Women Carry a Heavy Burden when Diagnosed with Psoriasis
Psoriasis is a skin disease that is characterized by inflammation (pain, redness, heat, and swelling) and scaling. While skin cells normally grow deep in the skin and rise slowly to the surface in about a month, in a person with psoriasis, this process is accelerated to just a few days. The cells rise too quickly and pile up on the skin’s surface.
Psoriasis Appearance and Location
A psoriasis breakout looks like patches of thick, red skin that has silver-colored scales. The patches may feel sore or itchy. This skin condition can affect the following areas of the body:
- Lower back
Less common places where a person may find patches of psoriasis include the fingernails, toenails, inside of the mouth, and genital area.
Psoriasis by the Numbers
These statistics were provided by the National Psoriasis Foundation:
- Approximately 2.2 percent of the population in the U.S., or 7.5 million people, live with psoriasis.
- Between two and three percent of the world’s population (125 million people) have psoriasis.
- According to research studies, 10-30 percent of people living with psoriasis also develop psoriatic arthritis, a particular form of rheumatoid arthritis.
- One person in three who has psoriasis reports having a relative with the disease.

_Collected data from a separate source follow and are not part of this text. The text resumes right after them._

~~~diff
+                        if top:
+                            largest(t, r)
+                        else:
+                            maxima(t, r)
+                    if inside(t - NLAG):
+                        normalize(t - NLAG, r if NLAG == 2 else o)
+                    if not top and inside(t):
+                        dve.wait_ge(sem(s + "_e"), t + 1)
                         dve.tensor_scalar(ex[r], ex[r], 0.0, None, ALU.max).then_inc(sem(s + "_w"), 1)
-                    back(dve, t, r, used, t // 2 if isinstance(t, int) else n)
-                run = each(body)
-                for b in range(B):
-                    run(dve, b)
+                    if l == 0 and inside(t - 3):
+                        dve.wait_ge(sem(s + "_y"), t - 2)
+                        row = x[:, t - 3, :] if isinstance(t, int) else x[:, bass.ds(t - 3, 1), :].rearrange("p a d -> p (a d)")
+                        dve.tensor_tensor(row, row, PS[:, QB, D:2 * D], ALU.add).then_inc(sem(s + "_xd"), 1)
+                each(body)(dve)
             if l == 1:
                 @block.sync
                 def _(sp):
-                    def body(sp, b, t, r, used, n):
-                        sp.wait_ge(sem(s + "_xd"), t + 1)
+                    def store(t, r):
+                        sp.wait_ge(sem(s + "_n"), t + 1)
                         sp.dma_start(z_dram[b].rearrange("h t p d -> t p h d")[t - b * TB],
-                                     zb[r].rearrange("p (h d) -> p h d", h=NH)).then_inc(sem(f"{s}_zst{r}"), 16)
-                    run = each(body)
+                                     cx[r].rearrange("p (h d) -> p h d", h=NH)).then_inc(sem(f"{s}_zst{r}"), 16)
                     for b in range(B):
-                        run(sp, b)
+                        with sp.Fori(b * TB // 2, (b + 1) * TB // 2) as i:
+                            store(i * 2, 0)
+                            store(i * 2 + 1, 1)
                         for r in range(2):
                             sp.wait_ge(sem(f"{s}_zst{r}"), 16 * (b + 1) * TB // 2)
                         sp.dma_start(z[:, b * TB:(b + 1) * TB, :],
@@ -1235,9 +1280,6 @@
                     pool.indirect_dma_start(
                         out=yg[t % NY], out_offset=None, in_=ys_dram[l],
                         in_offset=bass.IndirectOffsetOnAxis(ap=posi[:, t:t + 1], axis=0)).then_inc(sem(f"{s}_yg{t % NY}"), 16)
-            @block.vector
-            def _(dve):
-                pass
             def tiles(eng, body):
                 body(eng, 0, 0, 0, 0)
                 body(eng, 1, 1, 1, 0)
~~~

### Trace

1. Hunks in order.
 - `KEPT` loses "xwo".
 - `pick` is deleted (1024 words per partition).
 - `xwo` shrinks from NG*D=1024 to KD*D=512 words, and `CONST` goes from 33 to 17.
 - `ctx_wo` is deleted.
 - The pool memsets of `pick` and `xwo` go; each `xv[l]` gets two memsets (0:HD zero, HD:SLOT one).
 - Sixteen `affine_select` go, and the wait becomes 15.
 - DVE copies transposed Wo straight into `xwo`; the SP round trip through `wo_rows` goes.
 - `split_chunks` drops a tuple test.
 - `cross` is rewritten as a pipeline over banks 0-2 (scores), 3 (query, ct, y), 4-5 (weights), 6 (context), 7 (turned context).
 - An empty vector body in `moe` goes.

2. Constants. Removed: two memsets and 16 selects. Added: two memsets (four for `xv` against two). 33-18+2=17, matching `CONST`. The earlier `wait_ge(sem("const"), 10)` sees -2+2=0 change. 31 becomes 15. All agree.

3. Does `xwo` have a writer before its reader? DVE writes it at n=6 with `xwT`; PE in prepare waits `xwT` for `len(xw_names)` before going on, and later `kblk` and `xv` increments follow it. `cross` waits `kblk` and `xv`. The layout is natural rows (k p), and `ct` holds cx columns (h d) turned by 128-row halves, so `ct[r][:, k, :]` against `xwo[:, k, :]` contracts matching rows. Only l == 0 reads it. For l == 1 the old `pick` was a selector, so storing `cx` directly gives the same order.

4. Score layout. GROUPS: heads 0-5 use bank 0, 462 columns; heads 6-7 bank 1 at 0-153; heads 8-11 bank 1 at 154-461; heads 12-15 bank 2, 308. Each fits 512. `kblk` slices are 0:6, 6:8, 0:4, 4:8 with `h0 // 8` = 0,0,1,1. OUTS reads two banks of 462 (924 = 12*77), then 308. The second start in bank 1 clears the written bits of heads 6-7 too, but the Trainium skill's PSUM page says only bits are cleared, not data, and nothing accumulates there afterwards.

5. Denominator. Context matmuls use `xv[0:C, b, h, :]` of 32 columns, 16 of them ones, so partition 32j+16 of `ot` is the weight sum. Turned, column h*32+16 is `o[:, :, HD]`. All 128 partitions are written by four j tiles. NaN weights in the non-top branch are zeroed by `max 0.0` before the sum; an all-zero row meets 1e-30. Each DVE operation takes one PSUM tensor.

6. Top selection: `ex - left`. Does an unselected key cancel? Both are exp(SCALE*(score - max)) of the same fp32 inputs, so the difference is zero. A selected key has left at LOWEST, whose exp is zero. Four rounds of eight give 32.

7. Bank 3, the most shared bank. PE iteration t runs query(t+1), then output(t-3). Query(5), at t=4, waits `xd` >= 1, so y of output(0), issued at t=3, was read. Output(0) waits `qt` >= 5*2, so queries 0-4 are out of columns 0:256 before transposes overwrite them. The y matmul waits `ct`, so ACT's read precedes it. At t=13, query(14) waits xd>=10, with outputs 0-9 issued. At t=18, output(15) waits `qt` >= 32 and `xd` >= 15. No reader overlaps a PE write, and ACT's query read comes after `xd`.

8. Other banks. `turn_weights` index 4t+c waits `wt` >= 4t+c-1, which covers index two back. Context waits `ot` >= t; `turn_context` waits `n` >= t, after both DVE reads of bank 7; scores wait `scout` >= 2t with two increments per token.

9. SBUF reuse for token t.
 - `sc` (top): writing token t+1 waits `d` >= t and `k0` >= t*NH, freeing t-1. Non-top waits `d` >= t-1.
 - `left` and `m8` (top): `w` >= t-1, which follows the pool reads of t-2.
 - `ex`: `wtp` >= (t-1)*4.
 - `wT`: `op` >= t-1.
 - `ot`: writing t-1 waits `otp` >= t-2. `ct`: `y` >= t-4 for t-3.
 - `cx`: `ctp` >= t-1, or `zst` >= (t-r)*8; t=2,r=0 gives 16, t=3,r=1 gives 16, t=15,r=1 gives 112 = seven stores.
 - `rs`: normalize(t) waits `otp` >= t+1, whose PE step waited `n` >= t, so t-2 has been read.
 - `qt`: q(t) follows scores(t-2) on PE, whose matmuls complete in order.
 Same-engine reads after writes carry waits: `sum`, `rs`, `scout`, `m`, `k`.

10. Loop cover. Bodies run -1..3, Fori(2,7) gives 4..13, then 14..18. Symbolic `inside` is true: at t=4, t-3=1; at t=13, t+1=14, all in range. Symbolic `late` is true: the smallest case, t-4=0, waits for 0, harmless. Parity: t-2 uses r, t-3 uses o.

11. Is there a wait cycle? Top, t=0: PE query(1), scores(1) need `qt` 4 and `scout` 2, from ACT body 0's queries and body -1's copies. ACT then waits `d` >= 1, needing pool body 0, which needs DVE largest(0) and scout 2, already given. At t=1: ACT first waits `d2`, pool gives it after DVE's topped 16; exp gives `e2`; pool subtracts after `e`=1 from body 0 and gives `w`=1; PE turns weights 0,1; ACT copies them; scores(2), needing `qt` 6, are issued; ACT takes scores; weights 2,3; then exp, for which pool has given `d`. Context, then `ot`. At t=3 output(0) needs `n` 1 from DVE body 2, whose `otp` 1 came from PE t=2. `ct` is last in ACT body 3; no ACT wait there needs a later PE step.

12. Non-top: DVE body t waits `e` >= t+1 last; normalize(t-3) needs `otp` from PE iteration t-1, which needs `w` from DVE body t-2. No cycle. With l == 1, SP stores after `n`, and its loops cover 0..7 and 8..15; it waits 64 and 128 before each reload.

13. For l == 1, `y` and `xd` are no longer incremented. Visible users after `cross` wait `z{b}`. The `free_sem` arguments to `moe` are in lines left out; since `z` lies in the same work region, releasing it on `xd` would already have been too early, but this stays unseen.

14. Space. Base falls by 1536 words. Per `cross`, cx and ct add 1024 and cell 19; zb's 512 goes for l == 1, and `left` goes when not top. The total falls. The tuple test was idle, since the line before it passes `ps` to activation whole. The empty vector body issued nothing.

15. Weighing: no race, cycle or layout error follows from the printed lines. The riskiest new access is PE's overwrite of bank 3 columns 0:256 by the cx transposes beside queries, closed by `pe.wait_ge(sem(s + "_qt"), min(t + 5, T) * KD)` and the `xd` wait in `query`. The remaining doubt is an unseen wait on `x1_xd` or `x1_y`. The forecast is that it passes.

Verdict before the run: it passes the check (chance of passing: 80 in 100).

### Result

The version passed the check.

- If one parent has psoriasis, a child has a 10 percent chance of having it as well. If both parents have the disease, the likelihood of a child developing it increases to 50 percent.
Emotional Impact of Psoriasis for Women
Since women know they are still judged for their appearance in many situations and feel pressure to look attractive to others, discovering that they have psoriasis can be very challenging. According to a report released by the National Psoriasis Foundation, 20 percent of women said that the disease “looms over” their everyday lives. Only 12 percent of men reported that their psoriasis had the same degree of interference in their life. Approximately 60 percent of women stated that their psoriasis interfered with their “quality of life.”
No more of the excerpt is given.